Das Bundesgericht spricht die Frau frei, weil sie sich lediglich passiv verhalten hatte (BGer 6B_349/2024 vom 26.11.2024). Nicht näher definierte “attitude oppositionelle” reichte dem Bundesgericht nicht für eine Verurteilung.
On cherche en vain dans l’état de fait cantonal quel acte imputé à la recourante aurait “fortement gêné l’intervention de la police”, comme semblent pourtant le retenir les juges précédents en reprenant les termes de l’ordonnance pénale. S’il est constant que la recourante se trouvait sur les lieux soumis à évacuation, il n’est pas constaté qu’elle aurait par exemple empêché ou gêné le passage des policiers, ou entravé de toute autre manière les actes officiels qu’ils devaient accomplir. Il n’en va pas différemment s’agissant des circonstances dans lesquelles s’est déroulée son interpellation, puisqu’il est établi qu’elle n’a opposé aucune résistance active aux forces de l’ordre. Comme le relève la recourante, il n’est en particulier pas constaté qu’elle se serait laissée difficilement emmener. La mention dans le rapport de police d’une attitude non seulement passive, mais aussi “oppositionnelle”, est à elle seule insuffisamment précise pour permettre de comprendre quel comportement concret lui serait reproché.

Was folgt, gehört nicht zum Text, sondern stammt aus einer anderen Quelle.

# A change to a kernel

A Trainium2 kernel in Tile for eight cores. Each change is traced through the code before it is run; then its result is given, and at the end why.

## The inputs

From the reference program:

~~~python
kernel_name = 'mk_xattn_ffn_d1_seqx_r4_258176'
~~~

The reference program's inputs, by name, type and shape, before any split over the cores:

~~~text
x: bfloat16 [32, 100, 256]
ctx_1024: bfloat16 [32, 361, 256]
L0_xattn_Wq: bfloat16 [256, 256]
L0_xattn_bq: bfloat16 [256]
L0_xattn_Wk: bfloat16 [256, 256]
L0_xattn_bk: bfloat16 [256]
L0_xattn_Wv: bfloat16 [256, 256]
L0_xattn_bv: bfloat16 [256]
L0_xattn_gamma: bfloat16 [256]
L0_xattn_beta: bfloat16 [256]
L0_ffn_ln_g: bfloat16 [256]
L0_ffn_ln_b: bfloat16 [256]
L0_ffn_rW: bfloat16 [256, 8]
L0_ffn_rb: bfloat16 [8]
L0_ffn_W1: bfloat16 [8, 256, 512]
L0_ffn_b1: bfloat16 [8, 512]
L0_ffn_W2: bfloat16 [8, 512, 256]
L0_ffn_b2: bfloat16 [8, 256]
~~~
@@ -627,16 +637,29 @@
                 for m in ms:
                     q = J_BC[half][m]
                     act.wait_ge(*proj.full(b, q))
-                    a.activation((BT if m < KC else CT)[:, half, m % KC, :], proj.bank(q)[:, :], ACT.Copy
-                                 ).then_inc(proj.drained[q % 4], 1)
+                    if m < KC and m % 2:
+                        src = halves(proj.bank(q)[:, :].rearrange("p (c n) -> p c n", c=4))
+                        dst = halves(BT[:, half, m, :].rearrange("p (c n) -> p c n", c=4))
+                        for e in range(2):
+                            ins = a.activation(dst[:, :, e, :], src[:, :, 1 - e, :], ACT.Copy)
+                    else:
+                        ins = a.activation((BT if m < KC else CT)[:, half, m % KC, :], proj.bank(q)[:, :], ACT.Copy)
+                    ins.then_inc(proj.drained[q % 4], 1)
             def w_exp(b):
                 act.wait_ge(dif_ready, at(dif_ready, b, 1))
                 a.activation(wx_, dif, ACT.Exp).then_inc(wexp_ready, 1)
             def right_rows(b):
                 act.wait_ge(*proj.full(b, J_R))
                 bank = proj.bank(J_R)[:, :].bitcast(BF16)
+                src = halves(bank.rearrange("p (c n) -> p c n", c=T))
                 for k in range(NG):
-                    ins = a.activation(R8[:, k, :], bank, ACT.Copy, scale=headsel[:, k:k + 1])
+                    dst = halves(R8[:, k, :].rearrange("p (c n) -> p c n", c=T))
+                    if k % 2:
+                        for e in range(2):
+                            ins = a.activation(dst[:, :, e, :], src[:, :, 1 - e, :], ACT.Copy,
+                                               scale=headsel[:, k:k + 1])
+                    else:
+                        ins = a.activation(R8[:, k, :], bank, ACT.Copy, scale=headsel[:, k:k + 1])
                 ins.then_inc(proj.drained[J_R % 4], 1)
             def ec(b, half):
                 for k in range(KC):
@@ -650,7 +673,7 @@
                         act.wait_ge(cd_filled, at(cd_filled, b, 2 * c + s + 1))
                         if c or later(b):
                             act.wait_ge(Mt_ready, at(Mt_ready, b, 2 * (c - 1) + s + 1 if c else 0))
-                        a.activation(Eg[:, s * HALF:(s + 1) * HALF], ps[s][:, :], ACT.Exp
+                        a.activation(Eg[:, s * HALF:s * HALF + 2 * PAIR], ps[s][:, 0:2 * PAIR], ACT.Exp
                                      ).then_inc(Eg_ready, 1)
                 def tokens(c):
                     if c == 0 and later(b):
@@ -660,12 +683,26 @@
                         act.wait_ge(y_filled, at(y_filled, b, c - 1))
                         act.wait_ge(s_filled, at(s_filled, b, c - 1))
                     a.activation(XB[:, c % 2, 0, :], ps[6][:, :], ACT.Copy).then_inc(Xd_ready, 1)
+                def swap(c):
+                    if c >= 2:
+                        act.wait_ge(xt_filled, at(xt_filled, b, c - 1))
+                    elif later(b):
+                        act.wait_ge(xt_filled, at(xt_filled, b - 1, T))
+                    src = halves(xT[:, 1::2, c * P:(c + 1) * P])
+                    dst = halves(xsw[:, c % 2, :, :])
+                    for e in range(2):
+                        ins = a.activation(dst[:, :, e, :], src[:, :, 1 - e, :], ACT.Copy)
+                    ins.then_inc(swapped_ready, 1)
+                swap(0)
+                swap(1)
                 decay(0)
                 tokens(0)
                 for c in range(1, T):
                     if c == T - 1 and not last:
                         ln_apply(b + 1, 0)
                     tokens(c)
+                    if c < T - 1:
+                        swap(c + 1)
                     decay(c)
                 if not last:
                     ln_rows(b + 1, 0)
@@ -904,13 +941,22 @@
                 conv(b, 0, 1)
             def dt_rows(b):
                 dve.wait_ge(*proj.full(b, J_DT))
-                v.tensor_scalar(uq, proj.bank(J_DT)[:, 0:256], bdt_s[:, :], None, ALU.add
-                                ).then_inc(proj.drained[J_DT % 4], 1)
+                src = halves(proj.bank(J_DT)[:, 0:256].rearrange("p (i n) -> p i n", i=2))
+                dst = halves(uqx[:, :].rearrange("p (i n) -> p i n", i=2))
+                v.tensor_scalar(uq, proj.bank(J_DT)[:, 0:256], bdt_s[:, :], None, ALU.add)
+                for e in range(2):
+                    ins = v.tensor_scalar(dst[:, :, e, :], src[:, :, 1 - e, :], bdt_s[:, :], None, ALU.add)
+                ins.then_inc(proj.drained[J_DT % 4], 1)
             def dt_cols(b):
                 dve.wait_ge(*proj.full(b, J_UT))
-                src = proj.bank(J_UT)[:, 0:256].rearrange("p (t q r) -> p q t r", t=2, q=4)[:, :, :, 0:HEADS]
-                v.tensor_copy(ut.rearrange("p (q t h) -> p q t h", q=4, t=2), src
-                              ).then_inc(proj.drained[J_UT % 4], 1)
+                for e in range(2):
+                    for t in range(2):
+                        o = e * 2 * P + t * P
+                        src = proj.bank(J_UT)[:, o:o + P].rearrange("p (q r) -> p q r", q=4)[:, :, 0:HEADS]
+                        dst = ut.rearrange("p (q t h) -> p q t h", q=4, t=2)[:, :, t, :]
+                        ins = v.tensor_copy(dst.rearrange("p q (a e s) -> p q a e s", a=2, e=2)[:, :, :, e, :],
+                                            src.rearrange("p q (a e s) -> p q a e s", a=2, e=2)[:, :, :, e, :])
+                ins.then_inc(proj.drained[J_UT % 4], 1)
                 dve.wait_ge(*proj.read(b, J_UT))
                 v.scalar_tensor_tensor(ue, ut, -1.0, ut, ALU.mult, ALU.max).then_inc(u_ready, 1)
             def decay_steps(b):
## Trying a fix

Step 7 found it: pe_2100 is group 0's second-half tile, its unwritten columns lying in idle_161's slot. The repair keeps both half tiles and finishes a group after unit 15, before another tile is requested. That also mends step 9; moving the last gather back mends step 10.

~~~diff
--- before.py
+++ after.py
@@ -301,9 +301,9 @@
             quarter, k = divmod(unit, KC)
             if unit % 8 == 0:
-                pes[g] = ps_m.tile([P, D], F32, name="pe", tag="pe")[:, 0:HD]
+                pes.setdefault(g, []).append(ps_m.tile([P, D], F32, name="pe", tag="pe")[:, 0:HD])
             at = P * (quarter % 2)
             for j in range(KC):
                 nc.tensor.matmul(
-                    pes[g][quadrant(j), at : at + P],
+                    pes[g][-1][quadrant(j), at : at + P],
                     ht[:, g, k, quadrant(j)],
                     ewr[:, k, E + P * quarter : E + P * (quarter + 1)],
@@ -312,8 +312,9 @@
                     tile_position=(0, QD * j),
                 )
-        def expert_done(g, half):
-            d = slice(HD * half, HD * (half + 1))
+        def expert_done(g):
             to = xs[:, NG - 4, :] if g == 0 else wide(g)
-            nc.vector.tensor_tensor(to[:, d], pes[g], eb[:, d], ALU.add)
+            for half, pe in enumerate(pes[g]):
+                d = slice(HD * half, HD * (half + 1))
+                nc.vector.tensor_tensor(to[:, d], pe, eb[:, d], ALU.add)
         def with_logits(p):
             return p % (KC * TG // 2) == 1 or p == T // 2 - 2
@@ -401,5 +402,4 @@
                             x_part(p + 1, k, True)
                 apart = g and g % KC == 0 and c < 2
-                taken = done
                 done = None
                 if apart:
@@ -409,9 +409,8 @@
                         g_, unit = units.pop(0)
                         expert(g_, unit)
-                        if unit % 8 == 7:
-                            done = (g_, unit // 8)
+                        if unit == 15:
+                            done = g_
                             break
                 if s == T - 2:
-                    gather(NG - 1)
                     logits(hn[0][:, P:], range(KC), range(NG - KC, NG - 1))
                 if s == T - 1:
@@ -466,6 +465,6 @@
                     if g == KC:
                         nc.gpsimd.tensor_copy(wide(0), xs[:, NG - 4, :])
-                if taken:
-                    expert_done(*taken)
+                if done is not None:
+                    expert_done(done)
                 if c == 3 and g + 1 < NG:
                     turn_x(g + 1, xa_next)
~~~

Dans un tel contexte, le fait que la recourante ait refusé de quitter les lieux de son propre gré ensuite des injonctions de la police et attendu que celle-ci l’interpelle pour le faire – fût-ce dans le but de manifester son soutien aux “zadistes” – relève d’un simple refus d’obtempérer, comportement que l’art. 286 CP n’incrimine pas (cf. supra consid. 2). Contrairement aux considérations de l’autorité cantonale, la circonstance que la police devait déjà procéder à de nombreuses autres arrestations ce jour-là n’y change rien. Enfin, l’hypothèse permettant, selon les circonstances, de retenir la réalisation de cette infraction en présence d’un comportement purement passif (cf. supra consid. 2 in fine) n’est pas réalisée, la recourante n’occupant pas une position de garant.
En définitive, la condamnation de la recourante pour empêchement d’accomplir un acte officiel contrevient à l’art. 286 CP, ce qui scelle le sort du recours, sans qu’il n’y ait lieu d’examiner les autres griefs qui y sont soulevés (E. 4).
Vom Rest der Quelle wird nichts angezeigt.